In the UK, the previously settled position was that TDM is appropriate only for "non-commercial activities", meaning research. But that is under government scrutiny, as reported by the law firm A&O Shearman, with the current thinking being "that the government is set to consult on a new TDM scheme that will cover commercial activities but will allow content owners 'to opt out' i.e. expressly reserve their rights in certain works".

Opting out puts all the onus on the creators and publishers of original content to marshal anyone "reading" it, and engage with each one separately if they spot a bot or methodical scanning which they wish to reject. FYI, setting up a new bot is not difficult to do, while discovering the correspondence details of a bot is considerably harder than discovering the address of a minister to send them an invite to an event.

It's a bit like opting out of being burgled by putting a notice on your front door that is addressed to the burglar by name, which is legally ignorable by anyone else.

Given the observed behaviour of companies looking to TDM all they can, making the default position that a publisher needs to opt in to share text and data is a far less dangerous position than a default free-for-all.

Unfair use

If TDM comes under "fair use" - reminder again that this is a US term, which does not travel well - why have so many AI businesses signed deals for content use? 

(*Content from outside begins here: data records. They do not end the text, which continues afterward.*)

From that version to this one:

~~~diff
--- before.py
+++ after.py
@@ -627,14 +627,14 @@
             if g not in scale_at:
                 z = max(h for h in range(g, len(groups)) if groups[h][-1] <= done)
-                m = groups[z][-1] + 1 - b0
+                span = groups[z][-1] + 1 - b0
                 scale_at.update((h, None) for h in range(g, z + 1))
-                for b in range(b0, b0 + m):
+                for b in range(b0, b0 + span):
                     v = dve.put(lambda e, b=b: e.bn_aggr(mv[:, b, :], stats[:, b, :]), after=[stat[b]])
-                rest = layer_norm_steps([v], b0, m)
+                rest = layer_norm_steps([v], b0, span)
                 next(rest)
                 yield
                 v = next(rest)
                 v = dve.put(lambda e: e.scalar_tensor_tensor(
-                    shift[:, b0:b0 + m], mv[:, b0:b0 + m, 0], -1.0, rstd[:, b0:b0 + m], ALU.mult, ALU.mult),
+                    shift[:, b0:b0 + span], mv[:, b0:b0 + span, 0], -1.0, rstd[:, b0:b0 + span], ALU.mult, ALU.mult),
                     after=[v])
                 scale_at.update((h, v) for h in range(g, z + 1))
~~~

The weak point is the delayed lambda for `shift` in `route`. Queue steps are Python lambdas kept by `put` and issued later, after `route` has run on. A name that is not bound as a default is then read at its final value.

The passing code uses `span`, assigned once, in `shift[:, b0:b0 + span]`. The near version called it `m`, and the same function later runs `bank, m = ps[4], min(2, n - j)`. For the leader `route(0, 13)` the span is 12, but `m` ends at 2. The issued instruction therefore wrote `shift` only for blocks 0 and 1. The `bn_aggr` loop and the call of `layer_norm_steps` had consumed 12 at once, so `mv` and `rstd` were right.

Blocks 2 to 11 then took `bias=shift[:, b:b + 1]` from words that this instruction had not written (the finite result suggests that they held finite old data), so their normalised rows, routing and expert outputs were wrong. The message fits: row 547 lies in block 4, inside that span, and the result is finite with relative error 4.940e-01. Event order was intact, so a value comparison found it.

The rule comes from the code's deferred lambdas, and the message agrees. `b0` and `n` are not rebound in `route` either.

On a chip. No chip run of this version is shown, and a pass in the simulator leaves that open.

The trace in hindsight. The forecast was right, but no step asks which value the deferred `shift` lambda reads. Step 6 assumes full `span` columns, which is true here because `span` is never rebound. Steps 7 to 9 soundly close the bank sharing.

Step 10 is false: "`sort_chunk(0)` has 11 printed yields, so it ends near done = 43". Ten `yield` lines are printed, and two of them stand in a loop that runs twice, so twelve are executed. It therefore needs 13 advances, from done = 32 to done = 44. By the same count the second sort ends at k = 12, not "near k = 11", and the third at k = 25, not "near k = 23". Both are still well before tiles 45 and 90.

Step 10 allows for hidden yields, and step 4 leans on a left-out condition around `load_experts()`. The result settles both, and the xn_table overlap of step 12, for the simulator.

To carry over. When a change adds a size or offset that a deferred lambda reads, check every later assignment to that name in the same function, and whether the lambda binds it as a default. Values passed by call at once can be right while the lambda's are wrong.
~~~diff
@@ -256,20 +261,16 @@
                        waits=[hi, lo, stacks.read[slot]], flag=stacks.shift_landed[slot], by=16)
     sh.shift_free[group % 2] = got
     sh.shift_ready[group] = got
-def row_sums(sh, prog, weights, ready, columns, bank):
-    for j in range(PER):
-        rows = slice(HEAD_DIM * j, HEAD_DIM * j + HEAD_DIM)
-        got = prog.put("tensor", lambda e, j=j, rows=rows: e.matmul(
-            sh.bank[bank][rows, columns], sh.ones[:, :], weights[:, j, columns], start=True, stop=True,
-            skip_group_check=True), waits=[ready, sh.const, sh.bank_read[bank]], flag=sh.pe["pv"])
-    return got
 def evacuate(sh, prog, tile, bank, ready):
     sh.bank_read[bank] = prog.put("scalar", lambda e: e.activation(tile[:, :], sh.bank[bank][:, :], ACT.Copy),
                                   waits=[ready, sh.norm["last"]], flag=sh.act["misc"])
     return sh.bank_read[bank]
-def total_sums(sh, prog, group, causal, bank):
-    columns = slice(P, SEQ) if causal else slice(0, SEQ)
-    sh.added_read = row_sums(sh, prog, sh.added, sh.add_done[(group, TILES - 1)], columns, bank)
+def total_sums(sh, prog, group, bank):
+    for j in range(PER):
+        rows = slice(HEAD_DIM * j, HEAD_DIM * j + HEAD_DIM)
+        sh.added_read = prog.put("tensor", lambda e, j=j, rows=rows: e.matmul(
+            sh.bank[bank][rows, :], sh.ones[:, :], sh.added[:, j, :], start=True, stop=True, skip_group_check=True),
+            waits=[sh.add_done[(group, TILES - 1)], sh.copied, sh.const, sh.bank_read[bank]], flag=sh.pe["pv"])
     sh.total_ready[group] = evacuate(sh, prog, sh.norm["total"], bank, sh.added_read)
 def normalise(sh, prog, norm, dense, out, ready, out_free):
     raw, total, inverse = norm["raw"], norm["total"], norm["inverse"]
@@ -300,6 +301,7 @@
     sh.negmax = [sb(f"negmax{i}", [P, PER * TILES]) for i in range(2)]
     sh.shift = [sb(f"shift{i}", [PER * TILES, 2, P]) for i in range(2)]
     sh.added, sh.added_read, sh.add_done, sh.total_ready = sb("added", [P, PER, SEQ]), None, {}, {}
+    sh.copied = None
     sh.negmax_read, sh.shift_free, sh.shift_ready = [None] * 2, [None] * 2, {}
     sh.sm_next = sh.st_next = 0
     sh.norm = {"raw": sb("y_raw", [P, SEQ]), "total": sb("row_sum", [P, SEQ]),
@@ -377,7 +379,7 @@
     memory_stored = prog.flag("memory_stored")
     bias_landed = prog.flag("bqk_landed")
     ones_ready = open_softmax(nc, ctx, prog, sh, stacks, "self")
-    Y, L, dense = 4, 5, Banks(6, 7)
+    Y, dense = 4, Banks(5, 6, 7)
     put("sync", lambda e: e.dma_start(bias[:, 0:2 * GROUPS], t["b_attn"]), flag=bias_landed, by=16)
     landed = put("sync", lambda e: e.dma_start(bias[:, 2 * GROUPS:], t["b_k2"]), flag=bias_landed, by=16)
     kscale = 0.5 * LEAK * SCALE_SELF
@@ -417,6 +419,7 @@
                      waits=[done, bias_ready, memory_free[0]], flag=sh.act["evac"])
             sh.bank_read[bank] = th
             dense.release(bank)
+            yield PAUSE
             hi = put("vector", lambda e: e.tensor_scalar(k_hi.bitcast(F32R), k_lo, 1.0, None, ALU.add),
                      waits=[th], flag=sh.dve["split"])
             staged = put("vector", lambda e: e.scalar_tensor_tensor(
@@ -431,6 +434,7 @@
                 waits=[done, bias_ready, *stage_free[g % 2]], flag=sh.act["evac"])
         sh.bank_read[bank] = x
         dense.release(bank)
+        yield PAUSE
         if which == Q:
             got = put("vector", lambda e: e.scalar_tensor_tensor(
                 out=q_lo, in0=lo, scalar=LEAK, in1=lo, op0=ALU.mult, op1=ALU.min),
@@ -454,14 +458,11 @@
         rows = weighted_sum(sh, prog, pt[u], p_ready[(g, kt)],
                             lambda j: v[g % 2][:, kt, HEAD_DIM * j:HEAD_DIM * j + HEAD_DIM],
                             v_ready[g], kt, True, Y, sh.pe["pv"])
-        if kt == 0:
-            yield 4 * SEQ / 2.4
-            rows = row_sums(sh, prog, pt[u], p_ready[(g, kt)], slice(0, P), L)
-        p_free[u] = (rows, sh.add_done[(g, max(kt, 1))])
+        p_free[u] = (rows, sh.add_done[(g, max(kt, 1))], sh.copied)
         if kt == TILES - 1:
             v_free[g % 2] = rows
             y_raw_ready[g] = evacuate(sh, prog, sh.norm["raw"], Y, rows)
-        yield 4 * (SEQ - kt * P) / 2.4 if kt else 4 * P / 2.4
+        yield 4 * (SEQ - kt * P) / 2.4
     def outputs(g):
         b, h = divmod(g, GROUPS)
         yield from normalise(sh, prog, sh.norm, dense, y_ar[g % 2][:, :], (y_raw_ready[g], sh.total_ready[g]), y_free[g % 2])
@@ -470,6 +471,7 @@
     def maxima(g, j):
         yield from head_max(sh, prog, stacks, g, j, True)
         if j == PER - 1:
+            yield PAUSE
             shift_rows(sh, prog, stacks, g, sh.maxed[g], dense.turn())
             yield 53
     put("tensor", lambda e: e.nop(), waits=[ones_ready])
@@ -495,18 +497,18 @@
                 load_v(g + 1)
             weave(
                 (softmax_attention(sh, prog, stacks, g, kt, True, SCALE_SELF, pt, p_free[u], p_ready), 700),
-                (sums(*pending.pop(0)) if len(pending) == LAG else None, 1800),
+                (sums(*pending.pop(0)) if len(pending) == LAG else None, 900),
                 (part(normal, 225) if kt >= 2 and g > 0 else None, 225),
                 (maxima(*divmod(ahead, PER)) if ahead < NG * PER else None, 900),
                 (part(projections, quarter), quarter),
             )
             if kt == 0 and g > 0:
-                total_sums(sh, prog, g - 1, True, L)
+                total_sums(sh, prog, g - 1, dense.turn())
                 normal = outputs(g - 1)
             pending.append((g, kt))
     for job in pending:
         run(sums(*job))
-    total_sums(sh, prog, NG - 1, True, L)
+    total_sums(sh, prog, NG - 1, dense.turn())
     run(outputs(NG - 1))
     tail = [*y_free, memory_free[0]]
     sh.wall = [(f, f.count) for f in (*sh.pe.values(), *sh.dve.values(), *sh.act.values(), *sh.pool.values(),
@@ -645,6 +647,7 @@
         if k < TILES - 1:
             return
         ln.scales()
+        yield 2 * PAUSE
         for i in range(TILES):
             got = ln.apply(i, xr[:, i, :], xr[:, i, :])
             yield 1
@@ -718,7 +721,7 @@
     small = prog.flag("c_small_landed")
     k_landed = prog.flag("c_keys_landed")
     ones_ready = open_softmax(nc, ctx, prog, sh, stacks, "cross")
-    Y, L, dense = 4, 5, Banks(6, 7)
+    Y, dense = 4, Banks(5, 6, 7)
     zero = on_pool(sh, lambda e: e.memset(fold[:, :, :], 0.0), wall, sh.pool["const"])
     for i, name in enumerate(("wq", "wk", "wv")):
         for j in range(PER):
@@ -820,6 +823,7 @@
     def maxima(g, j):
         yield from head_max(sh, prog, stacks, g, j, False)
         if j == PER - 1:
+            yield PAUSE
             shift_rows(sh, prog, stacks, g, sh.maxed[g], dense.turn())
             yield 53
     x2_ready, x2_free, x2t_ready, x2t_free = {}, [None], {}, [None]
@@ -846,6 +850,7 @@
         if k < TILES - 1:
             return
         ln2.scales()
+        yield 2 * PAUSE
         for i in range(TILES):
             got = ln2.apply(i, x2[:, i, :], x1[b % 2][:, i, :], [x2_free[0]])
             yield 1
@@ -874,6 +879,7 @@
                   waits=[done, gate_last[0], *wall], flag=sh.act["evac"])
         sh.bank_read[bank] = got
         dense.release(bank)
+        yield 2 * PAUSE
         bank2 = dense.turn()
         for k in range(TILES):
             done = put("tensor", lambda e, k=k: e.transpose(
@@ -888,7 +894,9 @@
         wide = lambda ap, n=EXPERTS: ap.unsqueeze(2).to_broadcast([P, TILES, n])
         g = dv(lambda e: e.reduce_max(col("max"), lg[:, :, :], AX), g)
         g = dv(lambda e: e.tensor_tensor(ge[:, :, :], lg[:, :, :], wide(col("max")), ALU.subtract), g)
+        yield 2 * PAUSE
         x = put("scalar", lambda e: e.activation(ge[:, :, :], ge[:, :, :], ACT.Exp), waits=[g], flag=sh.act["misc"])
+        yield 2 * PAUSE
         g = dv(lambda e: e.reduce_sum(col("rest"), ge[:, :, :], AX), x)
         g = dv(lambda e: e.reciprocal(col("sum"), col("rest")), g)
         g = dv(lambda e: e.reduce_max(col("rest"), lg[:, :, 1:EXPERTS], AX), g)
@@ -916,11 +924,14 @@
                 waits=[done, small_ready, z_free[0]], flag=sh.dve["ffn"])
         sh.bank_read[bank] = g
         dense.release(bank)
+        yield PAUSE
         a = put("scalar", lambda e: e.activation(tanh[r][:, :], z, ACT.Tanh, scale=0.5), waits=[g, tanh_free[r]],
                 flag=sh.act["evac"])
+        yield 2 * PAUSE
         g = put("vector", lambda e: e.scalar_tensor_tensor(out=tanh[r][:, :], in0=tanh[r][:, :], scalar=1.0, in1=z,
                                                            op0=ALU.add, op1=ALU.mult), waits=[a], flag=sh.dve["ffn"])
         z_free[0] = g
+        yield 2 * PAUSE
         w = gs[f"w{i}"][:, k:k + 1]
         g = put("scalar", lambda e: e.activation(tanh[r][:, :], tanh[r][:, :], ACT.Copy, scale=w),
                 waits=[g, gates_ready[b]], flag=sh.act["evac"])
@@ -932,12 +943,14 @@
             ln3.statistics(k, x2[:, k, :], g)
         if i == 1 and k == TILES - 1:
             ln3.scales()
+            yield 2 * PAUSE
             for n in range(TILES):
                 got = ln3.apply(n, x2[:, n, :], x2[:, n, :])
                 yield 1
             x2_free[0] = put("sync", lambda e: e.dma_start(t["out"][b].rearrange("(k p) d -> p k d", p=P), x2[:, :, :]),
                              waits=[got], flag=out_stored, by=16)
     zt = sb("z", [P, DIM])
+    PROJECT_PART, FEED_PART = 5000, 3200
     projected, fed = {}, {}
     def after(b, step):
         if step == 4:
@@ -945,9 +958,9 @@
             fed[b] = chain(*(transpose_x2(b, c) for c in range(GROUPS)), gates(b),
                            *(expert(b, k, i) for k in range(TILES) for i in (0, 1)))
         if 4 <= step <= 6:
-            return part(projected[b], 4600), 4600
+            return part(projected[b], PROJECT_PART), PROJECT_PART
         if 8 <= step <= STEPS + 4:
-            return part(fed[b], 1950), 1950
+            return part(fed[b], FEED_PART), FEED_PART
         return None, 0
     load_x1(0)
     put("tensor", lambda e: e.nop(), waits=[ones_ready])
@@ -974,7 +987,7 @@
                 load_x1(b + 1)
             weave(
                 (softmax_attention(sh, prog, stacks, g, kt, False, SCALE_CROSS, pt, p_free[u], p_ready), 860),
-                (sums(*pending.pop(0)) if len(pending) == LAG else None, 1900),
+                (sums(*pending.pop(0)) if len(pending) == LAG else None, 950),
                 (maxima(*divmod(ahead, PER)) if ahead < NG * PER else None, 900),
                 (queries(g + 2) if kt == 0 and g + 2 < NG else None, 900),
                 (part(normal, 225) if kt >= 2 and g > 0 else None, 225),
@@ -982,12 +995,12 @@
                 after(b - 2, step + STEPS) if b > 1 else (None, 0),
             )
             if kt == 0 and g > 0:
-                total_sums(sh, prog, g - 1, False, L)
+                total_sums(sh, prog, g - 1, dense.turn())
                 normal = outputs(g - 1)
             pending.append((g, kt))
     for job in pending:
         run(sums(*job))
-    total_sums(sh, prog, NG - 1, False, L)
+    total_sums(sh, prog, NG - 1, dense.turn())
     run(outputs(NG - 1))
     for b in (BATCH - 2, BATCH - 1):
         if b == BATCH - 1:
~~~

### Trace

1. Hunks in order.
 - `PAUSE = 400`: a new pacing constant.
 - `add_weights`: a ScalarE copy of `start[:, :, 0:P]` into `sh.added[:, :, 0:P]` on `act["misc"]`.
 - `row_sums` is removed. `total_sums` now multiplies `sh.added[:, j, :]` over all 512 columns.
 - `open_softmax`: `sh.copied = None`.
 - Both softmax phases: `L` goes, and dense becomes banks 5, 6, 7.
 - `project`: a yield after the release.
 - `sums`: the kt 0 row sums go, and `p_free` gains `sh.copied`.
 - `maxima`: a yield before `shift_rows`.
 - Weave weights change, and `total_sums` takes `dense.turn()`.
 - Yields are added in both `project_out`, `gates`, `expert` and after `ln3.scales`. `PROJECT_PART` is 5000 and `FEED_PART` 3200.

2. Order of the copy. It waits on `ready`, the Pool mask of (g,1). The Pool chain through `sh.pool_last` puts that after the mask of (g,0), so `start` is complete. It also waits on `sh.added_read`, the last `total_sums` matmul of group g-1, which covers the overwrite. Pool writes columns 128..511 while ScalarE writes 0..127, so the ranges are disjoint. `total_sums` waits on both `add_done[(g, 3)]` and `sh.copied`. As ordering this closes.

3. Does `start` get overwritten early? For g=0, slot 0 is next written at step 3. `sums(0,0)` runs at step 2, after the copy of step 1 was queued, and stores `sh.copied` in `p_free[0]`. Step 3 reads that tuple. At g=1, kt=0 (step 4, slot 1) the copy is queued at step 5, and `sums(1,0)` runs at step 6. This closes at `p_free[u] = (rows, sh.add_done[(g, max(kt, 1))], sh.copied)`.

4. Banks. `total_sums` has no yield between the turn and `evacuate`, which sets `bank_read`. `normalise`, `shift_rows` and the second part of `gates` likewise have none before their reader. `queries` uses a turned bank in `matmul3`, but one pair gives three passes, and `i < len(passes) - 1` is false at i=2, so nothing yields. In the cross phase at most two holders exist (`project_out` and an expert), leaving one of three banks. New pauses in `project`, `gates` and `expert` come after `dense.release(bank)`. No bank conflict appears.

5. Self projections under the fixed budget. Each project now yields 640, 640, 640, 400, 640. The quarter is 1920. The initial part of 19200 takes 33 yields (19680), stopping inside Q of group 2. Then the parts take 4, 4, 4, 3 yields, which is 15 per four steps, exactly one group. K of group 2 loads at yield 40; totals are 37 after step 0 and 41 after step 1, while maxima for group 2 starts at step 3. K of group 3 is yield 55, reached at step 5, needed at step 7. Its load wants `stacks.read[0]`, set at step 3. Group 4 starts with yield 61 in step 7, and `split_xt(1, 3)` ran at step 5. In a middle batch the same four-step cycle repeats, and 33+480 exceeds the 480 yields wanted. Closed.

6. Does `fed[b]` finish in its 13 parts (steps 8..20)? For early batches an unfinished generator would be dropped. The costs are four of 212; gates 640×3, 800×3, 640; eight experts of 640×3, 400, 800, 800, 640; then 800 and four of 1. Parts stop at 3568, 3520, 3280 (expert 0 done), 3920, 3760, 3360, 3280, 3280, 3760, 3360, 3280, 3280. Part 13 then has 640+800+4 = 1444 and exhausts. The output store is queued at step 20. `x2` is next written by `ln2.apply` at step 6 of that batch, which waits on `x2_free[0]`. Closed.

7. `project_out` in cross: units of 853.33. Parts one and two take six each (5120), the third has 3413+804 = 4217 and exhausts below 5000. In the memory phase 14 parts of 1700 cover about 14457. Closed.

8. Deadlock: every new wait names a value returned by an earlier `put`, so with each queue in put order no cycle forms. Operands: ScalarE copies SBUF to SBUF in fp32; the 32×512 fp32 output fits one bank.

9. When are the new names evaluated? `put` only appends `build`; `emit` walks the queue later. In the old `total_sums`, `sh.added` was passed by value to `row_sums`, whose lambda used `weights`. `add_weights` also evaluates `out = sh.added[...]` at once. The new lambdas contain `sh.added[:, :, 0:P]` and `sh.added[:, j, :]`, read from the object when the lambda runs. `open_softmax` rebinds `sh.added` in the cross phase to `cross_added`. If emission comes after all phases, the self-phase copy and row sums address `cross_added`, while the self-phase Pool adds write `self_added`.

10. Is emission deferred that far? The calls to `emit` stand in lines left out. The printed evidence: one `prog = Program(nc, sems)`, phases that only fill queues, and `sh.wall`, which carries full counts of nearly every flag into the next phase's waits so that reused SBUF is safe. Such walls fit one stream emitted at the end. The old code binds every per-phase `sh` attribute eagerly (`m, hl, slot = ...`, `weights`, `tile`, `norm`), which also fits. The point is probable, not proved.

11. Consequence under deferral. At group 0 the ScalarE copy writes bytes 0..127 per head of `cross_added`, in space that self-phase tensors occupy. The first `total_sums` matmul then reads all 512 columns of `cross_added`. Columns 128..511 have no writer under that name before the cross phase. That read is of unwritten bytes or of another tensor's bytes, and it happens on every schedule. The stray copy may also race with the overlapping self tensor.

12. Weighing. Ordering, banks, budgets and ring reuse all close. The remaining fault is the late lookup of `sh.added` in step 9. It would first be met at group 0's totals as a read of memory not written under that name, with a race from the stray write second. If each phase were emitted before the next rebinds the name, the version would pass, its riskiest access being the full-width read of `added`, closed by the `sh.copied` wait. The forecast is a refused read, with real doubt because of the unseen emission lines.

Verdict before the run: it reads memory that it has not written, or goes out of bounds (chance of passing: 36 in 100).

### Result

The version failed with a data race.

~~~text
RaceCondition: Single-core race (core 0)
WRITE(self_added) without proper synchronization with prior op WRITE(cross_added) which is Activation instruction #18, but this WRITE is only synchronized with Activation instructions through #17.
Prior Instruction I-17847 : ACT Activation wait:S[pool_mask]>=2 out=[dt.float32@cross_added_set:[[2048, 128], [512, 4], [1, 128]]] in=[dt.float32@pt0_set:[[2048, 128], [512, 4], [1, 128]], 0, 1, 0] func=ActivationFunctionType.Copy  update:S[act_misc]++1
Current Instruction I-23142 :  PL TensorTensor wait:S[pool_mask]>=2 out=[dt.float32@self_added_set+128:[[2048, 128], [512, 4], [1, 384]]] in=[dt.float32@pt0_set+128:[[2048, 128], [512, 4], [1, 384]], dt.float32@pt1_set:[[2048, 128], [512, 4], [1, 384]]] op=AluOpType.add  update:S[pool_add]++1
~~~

As US researcher Suchir Balaji outlines in his excellent summary of the current situation, "given the existence of a data licensing market, training on copyrighted data without a similar licensing agreement is also a type of market harm, because it deprives the copyright holder of a source of revenue".

The fact is, this is a commercial situation, not a technological one. If we are to value the output of LLMs, then we want the data they are trained on to be good data. The good data they need is the result of human effort, and that effort must be rewarded. 

The Fear of Missing Out card is being played hard by the AI sector, causing some within to ignore a basic commercial rule that they themselves will not forget when it comes to sending out invoices: you don't give anything away unless there's some benefit to you.

What is accepted as the first true copyright law, the Statute of Anne of 1709, started with the words:  "Whereas Printers, Booksellers, and other Persons, have of late frequently taken the Liberty of Printing ... Books, and other Writings, without the Consent of the Authors ... to their very great Detriment, and too often to the Ruin of them and their Families." 

It wouldn't be that bad if we could all agree that lots of things LLMs had come up with were good and original ideas. I've seen lots of bad ones, but even they weren't new per se. 

When that starts, maybe I'll shut up and drink my unspecific transformed ingredient smoothie.